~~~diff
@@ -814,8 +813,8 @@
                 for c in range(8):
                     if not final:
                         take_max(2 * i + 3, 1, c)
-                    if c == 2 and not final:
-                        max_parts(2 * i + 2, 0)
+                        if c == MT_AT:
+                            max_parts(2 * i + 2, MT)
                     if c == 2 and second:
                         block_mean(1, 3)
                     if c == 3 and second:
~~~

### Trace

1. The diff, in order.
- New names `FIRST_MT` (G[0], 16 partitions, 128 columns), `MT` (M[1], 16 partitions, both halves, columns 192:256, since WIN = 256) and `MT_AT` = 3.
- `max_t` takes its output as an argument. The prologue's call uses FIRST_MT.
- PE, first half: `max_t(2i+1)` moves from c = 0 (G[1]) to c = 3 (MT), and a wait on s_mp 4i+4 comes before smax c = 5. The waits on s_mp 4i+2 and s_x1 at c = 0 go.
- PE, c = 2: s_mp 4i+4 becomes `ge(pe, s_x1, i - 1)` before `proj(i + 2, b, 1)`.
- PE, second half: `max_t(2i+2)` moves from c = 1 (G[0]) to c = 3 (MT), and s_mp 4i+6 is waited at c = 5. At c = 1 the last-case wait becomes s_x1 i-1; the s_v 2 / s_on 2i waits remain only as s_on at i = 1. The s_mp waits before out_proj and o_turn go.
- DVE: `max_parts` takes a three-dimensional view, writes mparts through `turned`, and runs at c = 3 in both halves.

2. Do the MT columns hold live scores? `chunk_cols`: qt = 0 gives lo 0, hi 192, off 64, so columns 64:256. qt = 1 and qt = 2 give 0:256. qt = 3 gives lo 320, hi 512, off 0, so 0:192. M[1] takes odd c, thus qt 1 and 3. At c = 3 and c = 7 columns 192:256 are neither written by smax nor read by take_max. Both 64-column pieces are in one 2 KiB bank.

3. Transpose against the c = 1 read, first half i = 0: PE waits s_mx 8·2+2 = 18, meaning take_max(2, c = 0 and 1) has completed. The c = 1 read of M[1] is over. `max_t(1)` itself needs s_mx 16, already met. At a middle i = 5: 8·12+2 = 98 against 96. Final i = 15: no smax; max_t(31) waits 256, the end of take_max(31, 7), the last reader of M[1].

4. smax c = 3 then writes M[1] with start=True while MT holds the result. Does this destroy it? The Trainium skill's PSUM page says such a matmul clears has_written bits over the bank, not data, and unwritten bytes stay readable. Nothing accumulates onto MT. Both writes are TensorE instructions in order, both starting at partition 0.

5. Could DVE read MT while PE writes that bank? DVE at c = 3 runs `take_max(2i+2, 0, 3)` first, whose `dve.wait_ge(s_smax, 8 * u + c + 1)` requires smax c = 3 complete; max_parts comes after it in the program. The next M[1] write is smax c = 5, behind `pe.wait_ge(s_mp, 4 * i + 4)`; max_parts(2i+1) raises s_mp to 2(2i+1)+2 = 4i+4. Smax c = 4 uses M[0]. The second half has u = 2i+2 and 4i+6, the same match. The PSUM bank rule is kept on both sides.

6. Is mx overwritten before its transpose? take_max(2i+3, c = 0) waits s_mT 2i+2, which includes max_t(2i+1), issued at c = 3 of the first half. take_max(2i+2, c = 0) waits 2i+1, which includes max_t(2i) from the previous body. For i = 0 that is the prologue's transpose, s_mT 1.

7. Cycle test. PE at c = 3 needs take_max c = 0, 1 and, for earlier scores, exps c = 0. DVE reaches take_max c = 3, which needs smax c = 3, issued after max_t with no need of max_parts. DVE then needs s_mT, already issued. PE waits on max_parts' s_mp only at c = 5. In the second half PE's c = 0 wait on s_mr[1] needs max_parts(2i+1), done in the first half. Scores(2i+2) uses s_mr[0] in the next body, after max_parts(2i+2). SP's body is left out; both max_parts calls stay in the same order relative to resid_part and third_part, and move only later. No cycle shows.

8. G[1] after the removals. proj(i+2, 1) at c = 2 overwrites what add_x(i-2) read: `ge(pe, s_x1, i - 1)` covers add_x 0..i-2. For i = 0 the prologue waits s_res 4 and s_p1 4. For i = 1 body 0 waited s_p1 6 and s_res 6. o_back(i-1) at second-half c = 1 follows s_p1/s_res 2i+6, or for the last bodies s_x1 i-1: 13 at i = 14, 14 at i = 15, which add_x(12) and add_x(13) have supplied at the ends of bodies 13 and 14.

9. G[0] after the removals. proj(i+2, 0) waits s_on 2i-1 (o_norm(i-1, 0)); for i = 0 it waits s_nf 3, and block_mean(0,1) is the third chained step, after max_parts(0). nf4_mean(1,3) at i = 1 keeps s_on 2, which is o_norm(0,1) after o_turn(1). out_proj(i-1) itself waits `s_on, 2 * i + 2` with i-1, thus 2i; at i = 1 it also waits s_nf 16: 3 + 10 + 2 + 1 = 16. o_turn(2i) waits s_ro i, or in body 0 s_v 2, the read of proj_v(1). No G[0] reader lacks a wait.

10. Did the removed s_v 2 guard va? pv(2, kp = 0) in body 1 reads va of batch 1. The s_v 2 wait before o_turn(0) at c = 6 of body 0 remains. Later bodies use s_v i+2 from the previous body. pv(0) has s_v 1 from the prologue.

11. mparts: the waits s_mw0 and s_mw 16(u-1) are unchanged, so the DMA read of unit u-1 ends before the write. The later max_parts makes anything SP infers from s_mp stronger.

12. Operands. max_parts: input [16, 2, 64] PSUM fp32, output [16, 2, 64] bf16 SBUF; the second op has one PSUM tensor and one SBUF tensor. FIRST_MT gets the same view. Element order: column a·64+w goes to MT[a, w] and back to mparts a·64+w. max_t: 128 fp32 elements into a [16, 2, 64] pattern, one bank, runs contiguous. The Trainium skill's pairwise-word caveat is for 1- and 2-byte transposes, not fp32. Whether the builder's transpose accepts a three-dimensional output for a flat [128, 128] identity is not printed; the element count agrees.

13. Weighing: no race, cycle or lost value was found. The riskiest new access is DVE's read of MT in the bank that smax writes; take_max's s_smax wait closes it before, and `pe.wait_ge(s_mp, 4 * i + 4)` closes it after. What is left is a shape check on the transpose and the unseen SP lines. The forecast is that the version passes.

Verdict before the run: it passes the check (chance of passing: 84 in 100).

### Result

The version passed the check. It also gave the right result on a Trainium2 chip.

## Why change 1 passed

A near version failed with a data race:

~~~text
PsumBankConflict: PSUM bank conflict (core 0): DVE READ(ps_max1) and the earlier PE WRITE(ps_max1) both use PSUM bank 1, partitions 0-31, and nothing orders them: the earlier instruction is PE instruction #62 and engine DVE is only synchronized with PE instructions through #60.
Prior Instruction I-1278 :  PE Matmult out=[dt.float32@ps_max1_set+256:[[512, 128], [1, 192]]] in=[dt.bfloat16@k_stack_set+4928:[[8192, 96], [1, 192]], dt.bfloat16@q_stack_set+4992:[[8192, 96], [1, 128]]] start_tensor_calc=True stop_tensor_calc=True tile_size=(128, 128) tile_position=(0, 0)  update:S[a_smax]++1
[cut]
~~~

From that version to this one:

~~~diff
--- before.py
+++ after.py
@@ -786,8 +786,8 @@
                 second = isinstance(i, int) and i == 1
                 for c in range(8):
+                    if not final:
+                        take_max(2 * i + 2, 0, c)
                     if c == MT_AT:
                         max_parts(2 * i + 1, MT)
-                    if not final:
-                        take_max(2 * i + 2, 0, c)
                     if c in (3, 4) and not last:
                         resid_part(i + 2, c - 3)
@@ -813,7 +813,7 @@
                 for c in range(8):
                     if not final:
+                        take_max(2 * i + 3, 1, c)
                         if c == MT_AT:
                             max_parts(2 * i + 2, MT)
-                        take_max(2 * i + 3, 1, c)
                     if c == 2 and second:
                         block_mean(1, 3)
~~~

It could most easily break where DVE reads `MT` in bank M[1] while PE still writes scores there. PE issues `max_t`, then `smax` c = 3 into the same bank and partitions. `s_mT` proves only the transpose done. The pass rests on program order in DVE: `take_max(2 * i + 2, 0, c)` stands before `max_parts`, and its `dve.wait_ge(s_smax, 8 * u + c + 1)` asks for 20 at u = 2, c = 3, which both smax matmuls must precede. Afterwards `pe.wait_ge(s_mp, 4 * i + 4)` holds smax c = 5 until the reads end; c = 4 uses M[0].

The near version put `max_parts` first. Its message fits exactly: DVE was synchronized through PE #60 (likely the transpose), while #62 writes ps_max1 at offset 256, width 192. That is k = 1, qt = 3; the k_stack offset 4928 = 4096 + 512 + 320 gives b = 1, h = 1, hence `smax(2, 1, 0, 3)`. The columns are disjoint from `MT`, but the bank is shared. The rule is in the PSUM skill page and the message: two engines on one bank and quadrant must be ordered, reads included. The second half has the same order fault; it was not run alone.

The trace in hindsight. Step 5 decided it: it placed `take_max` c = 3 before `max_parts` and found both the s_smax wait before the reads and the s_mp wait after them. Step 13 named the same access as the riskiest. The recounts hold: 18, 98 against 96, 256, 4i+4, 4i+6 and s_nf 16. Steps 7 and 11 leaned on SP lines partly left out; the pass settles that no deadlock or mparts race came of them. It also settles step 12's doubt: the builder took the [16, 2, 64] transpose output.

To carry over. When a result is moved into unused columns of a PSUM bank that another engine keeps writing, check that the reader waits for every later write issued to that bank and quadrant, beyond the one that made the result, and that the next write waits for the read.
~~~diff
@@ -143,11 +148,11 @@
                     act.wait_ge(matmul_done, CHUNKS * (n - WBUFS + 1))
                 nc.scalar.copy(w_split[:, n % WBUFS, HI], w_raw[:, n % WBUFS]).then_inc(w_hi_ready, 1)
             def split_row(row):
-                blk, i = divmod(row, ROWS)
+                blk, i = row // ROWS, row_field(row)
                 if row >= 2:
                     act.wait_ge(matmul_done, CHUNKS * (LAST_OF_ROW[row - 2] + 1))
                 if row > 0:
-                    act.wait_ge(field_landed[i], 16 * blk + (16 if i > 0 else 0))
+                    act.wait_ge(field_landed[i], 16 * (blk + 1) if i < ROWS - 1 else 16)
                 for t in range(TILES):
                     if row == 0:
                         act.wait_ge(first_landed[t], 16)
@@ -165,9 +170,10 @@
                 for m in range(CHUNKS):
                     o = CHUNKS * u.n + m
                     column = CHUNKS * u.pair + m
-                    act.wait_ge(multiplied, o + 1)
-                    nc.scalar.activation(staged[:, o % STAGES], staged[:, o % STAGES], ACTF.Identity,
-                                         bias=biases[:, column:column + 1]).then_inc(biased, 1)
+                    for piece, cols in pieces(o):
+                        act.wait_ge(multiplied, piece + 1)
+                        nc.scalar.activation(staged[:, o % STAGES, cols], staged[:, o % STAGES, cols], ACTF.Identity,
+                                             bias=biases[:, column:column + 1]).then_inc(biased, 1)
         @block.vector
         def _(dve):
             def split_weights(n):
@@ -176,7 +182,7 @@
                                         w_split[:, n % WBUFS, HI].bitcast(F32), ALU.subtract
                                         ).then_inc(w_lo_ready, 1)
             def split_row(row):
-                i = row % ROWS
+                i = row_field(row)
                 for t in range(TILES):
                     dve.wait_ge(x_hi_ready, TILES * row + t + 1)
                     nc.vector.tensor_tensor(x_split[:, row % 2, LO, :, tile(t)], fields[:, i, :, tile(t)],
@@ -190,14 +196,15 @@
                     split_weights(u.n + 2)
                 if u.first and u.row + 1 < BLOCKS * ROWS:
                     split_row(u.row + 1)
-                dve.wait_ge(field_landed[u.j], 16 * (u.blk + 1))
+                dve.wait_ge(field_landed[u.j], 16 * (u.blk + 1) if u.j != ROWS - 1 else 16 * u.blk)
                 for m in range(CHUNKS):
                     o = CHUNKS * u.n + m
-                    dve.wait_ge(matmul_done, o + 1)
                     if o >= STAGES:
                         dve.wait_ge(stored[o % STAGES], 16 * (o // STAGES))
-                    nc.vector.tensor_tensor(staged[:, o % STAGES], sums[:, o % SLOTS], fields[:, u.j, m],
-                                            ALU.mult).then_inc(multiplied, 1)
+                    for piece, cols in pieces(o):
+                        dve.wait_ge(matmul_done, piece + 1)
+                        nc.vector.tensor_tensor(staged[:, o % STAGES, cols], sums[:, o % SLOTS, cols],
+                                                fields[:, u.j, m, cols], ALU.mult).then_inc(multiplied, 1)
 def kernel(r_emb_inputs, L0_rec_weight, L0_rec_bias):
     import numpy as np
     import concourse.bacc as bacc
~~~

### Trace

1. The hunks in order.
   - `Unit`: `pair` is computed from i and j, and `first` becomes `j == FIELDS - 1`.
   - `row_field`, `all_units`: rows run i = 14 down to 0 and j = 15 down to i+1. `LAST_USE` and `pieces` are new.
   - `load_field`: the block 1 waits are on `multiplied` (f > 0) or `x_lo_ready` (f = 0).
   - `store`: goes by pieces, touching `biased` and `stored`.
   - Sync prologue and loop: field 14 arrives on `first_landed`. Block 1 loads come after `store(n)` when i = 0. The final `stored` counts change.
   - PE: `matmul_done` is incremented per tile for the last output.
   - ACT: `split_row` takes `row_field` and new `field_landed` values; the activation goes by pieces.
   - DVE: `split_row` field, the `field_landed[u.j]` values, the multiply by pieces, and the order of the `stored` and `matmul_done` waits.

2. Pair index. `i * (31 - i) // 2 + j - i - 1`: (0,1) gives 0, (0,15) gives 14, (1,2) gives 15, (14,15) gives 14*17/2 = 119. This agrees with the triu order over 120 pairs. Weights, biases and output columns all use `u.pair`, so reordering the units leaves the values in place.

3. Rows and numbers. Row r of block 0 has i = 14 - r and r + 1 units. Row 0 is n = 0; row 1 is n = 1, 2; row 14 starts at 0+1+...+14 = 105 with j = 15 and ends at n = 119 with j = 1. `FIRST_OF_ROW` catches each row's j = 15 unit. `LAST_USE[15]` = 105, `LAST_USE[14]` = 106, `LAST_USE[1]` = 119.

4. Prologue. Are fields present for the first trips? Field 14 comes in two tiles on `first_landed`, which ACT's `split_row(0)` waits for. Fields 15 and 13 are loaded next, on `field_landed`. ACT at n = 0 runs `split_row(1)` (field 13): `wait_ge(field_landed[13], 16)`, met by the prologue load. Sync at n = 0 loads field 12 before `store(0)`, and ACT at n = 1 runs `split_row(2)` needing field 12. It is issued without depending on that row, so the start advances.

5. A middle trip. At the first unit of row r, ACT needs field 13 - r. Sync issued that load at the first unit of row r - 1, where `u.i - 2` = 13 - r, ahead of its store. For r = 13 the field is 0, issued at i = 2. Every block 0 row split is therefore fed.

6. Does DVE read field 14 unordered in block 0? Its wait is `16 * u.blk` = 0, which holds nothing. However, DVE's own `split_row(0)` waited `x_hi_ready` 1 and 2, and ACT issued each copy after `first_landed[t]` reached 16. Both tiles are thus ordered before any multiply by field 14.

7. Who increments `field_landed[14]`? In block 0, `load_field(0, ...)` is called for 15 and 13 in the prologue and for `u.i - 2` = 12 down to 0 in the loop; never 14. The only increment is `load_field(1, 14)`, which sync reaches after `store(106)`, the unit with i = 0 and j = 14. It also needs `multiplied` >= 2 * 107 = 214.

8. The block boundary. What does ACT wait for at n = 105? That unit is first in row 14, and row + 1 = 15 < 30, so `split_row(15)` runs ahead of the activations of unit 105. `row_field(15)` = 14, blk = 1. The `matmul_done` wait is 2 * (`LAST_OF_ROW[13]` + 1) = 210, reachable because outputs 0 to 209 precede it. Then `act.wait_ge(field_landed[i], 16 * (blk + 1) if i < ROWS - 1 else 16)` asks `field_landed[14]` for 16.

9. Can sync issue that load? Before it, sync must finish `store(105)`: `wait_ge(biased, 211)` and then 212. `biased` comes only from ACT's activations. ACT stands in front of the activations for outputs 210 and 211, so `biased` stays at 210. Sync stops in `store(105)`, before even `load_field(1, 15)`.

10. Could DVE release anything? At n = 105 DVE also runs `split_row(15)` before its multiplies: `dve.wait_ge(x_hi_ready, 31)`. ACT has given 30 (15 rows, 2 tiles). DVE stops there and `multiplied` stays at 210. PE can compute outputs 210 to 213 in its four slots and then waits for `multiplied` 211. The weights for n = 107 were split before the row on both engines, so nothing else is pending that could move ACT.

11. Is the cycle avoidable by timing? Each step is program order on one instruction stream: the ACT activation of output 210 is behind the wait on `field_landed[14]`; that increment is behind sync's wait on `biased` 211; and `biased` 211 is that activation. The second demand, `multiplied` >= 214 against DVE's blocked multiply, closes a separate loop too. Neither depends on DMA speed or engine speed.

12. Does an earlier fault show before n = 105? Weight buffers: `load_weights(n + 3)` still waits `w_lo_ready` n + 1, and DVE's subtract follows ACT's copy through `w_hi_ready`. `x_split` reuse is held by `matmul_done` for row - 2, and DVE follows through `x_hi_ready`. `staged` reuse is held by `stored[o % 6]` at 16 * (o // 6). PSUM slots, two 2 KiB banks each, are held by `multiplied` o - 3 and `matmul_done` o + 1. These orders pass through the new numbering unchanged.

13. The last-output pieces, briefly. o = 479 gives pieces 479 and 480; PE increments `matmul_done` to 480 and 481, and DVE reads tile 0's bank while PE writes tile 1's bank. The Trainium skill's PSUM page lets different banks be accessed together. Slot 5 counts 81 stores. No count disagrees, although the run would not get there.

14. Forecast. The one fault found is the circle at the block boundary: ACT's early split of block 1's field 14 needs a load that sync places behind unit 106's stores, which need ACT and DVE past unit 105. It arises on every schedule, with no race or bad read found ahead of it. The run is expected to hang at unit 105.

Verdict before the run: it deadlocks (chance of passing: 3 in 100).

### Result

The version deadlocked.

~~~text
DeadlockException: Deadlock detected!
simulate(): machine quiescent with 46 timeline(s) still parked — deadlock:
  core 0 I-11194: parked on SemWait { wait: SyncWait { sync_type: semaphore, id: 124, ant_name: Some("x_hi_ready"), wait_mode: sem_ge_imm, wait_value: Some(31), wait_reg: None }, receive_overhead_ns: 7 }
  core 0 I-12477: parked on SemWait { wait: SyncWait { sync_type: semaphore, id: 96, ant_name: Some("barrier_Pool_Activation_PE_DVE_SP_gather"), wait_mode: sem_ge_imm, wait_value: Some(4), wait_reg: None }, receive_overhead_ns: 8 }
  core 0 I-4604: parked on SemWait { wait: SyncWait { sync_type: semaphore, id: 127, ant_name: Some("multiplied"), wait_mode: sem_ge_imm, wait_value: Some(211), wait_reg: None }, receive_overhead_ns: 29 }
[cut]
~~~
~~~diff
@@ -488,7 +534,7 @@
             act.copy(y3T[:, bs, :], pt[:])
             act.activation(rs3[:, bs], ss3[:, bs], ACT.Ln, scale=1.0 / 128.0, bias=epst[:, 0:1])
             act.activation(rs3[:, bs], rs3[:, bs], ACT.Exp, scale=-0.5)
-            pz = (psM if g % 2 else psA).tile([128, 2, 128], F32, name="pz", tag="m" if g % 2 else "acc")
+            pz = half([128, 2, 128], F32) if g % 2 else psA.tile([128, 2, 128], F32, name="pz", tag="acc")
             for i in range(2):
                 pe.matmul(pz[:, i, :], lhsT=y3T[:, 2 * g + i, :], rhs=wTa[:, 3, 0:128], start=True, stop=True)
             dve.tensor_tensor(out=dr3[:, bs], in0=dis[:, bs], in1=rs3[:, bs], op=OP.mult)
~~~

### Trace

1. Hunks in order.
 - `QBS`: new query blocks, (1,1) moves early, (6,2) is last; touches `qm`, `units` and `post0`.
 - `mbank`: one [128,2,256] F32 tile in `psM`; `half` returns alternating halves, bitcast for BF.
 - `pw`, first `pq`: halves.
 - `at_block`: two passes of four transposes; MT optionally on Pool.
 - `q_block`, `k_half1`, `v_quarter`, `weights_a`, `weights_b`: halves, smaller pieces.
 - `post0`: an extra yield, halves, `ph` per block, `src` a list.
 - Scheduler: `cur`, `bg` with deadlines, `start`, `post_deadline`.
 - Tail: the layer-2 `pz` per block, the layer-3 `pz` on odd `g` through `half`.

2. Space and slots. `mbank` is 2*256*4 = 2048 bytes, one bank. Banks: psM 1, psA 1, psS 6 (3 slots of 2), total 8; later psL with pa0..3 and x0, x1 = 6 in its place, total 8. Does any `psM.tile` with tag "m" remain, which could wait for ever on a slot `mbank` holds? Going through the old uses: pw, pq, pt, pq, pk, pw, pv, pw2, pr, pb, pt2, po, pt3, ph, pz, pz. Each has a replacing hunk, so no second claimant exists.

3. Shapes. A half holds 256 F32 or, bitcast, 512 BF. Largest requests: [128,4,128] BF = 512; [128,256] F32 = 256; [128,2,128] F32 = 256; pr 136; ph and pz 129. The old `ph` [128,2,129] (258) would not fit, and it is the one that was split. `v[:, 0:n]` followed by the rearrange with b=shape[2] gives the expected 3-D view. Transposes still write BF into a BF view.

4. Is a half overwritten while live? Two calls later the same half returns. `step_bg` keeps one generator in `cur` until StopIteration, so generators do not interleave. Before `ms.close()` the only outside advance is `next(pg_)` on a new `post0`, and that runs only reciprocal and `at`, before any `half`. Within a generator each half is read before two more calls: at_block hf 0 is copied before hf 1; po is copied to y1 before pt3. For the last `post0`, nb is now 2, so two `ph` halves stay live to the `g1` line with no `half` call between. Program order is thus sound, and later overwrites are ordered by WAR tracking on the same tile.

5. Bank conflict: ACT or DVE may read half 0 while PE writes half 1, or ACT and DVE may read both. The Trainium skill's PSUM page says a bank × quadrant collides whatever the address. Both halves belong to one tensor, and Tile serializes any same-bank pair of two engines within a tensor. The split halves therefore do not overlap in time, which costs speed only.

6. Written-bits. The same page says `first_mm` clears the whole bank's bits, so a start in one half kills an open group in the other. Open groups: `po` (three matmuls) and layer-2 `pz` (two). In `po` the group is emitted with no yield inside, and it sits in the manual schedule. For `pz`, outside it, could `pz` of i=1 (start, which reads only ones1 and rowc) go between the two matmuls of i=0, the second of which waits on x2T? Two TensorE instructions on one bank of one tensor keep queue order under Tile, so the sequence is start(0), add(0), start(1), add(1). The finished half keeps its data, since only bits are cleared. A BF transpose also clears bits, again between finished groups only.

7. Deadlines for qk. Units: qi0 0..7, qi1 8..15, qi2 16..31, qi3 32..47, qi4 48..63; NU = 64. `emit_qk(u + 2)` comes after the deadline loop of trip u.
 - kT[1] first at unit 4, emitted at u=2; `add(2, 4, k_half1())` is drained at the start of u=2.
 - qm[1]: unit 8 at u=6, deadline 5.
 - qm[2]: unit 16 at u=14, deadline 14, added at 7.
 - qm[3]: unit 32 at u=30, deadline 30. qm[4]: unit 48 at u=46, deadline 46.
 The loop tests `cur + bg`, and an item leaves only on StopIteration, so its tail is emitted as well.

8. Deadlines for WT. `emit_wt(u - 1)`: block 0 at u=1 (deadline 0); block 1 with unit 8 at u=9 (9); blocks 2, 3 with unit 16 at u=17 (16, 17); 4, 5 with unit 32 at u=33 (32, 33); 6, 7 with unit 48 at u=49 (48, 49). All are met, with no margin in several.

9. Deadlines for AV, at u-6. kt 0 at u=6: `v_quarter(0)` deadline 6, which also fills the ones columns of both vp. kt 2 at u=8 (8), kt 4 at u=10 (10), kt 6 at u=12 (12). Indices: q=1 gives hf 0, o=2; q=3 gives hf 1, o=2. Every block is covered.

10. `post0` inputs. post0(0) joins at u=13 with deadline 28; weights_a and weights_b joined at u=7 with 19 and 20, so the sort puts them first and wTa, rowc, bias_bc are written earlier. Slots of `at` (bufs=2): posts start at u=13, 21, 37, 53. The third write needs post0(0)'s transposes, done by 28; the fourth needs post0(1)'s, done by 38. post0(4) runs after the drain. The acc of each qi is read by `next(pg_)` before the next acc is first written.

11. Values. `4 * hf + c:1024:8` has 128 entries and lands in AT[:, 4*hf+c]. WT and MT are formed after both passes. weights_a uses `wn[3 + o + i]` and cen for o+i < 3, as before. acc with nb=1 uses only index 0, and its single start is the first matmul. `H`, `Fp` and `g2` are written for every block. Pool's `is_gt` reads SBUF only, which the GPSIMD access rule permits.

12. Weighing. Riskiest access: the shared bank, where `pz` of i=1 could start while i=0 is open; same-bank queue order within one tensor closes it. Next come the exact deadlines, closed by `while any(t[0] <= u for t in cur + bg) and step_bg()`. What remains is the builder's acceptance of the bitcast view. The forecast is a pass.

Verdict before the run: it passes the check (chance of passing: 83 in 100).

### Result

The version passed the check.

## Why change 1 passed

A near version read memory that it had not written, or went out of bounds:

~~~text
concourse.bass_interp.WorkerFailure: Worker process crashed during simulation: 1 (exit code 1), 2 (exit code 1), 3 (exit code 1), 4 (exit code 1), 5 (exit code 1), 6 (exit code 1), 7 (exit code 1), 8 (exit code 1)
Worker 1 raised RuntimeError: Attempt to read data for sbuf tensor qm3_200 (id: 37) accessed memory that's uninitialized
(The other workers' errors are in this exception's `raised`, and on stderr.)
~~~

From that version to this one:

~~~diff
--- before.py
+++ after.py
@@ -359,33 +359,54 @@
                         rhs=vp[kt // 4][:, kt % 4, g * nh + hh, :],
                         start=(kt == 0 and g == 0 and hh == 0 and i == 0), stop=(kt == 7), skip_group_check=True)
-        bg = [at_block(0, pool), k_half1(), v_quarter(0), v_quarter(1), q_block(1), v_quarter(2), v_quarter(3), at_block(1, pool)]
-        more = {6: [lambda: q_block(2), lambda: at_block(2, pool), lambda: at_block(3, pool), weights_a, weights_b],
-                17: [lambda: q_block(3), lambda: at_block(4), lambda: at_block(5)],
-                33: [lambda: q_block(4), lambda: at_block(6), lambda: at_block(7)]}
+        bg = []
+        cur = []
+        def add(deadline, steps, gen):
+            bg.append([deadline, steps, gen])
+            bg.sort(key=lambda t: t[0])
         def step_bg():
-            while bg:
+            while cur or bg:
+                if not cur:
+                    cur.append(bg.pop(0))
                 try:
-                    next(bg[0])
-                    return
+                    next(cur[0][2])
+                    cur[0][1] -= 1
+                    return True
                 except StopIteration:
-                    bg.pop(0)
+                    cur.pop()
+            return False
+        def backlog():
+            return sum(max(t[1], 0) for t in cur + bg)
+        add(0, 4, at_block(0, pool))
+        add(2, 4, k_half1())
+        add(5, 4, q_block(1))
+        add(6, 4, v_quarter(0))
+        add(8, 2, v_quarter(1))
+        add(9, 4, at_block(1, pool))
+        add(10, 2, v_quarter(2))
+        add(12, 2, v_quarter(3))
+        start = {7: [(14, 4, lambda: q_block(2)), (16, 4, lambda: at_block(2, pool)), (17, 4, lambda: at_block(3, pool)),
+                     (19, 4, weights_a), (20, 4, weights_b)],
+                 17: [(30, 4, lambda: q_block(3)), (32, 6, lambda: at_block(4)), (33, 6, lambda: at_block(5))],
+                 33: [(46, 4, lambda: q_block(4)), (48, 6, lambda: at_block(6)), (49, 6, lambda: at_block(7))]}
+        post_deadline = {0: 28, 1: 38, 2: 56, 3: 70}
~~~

* * *

■ Exercise prompt ■
The lines to extract from the data above begin with the line containing "3. Transpose against" and end with the line containing "4. smax c = 3". Extract them exactly, including both.

■ Task result ■
3. Transpose against the c = 1 read, first half i = 0: PE waits s_mx 8·2+2 = 18, meaning take_max(2, c = 0 and 1) has completed. The c = 1 read of M[1] is over. `max_t(1)` itself needs s_mx 16, already met. At a middle i = 5: 8·12+2 = 98 against 96. Final i = 15: no smax; max_t(31) waits 256, the end of take_max(31, 7), the last reader of M[1].

4. smax c = 3 then writes M[1] with start=True while MT holds the result. Does this destroy it? The Trainium skill's PSUM page says such a matmul clears has_written bits over the bank, not data, and unwritten bytes stay readable. Nothing accumulates onto MT. Both writes are TensorE instructions in order, both starting at partition 0.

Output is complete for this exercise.